L'unico modo in cui potevo risvegliarmi era rileggere una poesia. Kavafis l'aveva scritta per persone come me – ne ero sicura. E ad ogni lettura percepivo sempre di più quel filo che mi riportava alla sua anima, al suo sentimento, e quasi riuscivo a vedere il suo viso invaso dai ciuffi corvini dei capelli spettinati – concentrato, ispirato – mentre l'uomo che era allora tentava un salto nel buio. Una semplice poesia scritta da un semplicissimo uomo di origini greche.

Certe persone non si rendono conto di come una loro parola possa cambiare l'umanità.

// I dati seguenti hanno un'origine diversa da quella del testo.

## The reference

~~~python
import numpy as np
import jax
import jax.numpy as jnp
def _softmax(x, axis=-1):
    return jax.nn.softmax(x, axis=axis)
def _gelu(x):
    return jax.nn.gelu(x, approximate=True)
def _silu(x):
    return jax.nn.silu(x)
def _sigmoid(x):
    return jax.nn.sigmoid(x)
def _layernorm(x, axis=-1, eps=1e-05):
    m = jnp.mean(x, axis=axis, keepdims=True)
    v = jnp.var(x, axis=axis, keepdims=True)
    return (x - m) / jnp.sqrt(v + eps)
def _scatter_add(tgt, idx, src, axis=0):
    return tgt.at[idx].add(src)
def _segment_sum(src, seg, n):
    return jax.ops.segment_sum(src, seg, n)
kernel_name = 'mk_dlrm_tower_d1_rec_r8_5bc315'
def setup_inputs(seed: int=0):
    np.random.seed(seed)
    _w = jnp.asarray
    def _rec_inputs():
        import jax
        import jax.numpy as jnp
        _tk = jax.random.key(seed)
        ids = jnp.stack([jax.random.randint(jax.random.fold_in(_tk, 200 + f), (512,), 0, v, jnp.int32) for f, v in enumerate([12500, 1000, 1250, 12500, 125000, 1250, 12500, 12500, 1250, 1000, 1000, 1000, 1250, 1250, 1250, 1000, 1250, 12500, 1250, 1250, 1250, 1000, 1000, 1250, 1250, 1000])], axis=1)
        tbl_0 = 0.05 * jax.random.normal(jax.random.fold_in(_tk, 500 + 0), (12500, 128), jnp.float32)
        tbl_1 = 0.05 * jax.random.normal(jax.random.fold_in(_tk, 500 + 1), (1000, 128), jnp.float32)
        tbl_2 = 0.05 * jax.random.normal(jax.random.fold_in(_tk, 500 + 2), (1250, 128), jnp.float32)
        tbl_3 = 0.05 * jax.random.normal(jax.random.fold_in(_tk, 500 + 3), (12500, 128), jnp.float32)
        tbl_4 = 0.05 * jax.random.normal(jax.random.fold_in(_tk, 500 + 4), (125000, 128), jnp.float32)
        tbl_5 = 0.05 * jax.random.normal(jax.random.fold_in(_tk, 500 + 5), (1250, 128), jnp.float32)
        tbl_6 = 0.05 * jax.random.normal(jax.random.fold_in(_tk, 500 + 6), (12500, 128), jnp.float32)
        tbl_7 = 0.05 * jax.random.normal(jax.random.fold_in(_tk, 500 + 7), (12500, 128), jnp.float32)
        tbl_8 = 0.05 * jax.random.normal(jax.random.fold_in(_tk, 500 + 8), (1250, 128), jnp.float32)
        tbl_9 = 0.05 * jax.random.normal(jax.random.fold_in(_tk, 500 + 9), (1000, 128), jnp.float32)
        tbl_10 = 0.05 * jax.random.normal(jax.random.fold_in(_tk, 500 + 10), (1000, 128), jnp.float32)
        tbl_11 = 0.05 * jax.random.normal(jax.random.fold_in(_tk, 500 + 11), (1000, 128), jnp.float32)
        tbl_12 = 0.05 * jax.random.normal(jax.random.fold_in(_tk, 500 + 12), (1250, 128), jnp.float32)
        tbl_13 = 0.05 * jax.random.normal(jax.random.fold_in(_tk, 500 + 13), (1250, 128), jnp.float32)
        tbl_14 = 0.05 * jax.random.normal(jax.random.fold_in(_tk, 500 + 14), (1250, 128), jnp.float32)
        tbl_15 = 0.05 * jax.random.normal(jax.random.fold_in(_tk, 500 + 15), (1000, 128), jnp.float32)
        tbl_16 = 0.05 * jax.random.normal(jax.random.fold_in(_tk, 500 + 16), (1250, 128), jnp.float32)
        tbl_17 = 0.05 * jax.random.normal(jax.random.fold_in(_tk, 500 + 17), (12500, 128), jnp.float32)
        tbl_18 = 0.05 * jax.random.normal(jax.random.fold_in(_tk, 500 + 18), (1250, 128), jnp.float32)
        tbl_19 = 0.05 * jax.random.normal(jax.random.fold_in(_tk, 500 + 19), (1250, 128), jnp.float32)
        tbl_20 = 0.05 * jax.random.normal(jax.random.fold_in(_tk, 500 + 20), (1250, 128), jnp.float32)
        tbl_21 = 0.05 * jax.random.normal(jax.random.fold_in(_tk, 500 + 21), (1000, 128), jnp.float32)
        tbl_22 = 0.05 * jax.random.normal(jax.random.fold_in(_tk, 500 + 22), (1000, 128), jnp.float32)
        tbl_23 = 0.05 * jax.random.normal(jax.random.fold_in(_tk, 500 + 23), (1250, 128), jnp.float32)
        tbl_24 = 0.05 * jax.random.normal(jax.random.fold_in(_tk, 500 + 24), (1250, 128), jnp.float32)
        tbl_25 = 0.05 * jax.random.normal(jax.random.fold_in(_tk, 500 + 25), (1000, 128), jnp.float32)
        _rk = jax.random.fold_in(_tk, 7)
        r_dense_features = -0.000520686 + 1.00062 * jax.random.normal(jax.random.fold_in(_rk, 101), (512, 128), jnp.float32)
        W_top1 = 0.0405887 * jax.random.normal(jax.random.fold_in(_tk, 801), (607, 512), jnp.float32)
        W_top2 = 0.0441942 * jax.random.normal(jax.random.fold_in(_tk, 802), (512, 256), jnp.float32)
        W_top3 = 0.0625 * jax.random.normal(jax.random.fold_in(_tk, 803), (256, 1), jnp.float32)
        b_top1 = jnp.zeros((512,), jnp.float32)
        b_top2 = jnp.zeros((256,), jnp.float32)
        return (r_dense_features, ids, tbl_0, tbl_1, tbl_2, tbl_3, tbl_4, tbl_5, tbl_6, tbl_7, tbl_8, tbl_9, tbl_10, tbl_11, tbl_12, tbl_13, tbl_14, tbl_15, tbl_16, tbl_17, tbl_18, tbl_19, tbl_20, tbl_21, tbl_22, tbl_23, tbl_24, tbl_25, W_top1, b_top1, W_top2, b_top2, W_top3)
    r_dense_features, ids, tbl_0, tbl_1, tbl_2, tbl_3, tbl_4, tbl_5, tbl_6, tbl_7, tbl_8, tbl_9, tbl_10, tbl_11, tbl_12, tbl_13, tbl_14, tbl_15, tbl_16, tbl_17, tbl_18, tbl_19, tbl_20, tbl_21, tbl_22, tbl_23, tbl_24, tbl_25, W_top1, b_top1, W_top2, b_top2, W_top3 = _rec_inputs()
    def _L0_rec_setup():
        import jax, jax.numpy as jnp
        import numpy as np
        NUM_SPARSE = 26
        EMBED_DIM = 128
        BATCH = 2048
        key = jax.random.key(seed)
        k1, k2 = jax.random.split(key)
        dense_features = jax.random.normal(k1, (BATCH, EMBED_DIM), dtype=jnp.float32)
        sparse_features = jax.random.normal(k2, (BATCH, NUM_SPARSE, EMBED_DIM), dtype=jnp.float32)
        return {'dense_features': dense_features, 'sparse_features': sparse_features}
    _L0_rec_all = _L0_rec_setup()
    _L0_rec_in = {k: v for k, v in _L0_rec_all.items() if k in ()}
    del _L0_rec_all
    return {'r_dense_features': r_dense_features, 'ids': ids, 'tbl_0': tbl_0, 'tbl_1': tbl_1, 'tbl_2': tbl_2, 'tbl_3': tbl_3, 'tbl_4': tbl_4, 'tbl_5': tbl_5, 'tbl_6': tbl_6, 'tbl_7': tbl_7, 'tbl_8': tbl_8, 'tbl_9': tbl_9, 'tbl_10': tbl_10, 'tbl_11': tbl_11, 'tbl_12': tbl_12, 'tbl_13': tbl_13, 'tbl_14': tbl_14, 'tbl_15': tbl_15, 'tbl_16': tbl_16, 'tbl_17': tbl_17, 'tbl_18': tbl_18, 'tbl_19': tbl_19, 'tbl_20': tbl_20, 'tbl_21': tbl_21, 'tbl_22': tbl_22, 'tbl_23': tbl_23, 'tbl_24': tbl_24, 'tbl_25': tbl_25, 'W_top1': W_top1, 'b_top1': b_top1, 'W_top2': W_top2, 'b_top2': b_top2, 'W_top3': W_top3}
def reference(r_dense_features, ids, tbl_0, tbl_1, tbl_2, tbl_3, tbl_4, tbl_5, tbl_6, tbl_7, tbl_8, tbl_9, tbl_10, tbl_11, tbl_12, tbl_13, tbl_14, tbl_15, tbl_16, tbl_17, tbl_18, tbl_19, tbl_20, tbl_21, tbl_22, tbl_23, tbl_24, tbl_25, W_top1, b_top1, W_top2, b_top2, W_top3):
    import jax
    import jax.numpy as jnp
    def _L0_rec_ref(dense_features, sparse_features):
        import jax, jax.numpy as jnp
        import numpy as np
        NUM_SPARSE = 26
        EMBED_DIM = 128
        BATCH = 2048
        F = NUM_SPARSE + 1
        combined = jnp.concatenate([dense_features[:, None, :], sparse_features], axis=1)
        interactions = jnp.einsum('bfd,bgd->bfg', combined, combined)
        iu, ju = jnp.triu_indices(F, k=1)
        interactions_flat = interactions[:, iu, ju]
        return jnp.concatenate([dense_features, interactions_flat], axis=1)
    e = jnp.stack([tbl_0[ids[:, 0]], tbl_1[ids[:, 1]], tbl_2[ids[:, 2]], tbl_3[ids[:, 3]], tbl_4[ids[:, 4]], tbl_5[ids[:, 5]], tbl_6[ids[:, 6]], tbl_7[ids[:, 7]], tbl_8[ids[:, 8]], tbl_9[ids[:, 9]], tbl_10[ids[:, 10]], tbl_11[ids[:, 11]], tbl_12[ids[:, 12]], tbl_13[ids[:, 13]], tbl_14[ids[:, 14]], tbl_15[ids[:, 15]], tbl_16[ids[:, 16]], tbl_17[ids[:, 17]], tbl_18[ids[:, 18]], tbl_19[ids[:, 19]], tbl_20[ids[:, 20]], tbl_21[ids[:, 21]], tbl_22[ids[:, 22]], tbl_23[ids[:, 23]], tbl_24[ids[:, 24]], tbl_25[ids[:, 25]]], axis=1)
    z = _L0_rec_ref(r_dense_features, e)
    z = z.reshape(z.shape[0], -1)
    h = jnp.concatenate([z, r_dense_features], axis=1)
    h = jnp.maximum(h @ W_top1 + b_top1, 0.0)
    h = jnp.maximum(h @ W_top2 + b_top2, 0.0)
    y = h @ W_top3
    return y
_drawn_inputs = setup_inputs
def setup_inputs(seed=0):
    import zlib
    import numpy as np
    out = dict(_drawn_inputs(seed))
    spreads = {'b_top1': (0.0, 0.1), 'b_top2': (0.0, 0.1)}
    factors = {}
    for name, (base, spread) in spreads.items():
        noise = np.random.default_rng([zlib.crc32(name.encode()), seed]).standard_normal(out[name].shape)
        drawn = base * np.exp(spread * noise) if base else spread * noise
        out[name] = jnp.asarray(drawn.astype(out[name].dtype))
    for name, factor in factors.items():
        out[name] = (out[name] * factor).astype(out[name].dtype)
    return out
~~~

Ormai ero perduta, o quasi. Dovevo sorreggermi e trovare la forza per andare avanti, sebbene vivere con mia madre fosse un grande aiuto di per sé. Decisi allora di ricominciare da lì, dove la mia consapevolezza ogni volta tornava a galla e mi regalava la compassione profonda della mia anima, l'amore incondizionato di una parte di me, ed una speranza inspiegabile.

Ho sentito di soffrire. Avevo solo dodici anni e ho cominciato a capire che il mondo aveva anche delle sfumature che tendevano all'ombra. Non mi piacevano le ombre; tutto quel nero, quei grigi opachi e densi, mi ricordavano che stavo crescendo e che non ero l'unica a farlo, ma che ero lì, e che per la prima volta vedevo per davvero cosa mi sarei dovuta aspettare dal mio futuro.

Avevo dodici anni e soffrivo già di depressione. Solo ora, dopo sette anni, capisco cosa mi faceva stare male – e cosa, in seguito, mi portai dietro fino all'anno scorso come se fosse morto, caduto nel baratro. Ma il mio dolore era vivo e restava lì, nell'ombra, dove io potevo solo immaginare che fosse. Dove non lo vedevo, ma lo potevo sentire.

In quei giorni di ripresa spirituale cominciai a setacciare il mio passato in cerca di una risposta alla mia sofferenza prolungata. Cominciai dalle origini del dolore, da dove tutto aveva preso forma e io – incosciente di ciò che stava succedendo – avevo cominciato a diventare una donna.

Ricordai che avevo solamente dodici anni quando il male che sentivo era diventato abbastanza grande da non poter essere sopportato in silenzio. Avevo già una mezza idea di ciò che volevo fare della mia vita – volevo scrivere, diamine! – e tutto quello che mi circondava non faceva che ricordarmi che ero solo una bambina, e che non avrei mai raggiunto i miei obbiettivi. Era come se ogni cosa mi stesse dicendo che la mia vita non era un film, e che non sarei stata persona migliore di coloro che mi circondavano.

Tutto urlava dolore. Tutto, tranne una poesia.

Kavafis mi ha salvato la vita. Che siano le sue parole – sebbene tradotte – o il ritmo della nenia che ho quasi imparato a memoria, non lo so ancora. Leggendo quella sua poesia mi sono sentita compresa, e ho sentito anche di far parte di una realtà che potevo manipolare. Il mio Io era un quadro, e le mie ombre erano mie amiche; ero stata io l'artefice del mio mondo, del mio dolore. Ed anche se sono umana e non posso fare tutto al meglio – non posso essere perfetta – so che posso migliorare finché ho vita in corpo. Questo, io l'ho imparato da quella maledetta poesia.

Quando ti metterai in viaggio per Itaca

Devi augurarti che la strada sia lunga,

fertile in avventure e in esperienze.

Strada lunga? Questa cosa può scoraggiare chiunque. Per prima me, ch'ero una bambina che stava uscendo dal guscio della perfezione dell'infanzia – avevo appena scoperto il dolore, no? – e che pensava al suo sogno come a qualcosa di perfetto e irraggiungibile. Se, poi, Kavafis ci si metteva d'impegno, tutto poteva andare a rotoli. Mi disse, con questa poesia, che la strada sarebbe stata lunga. Ed io, inevitabilmente, cominciai a scoraggiarmi. Impulsiva com'ero non riuscii a trattenere un senso di insoddisfazione quando lessi i primi versi.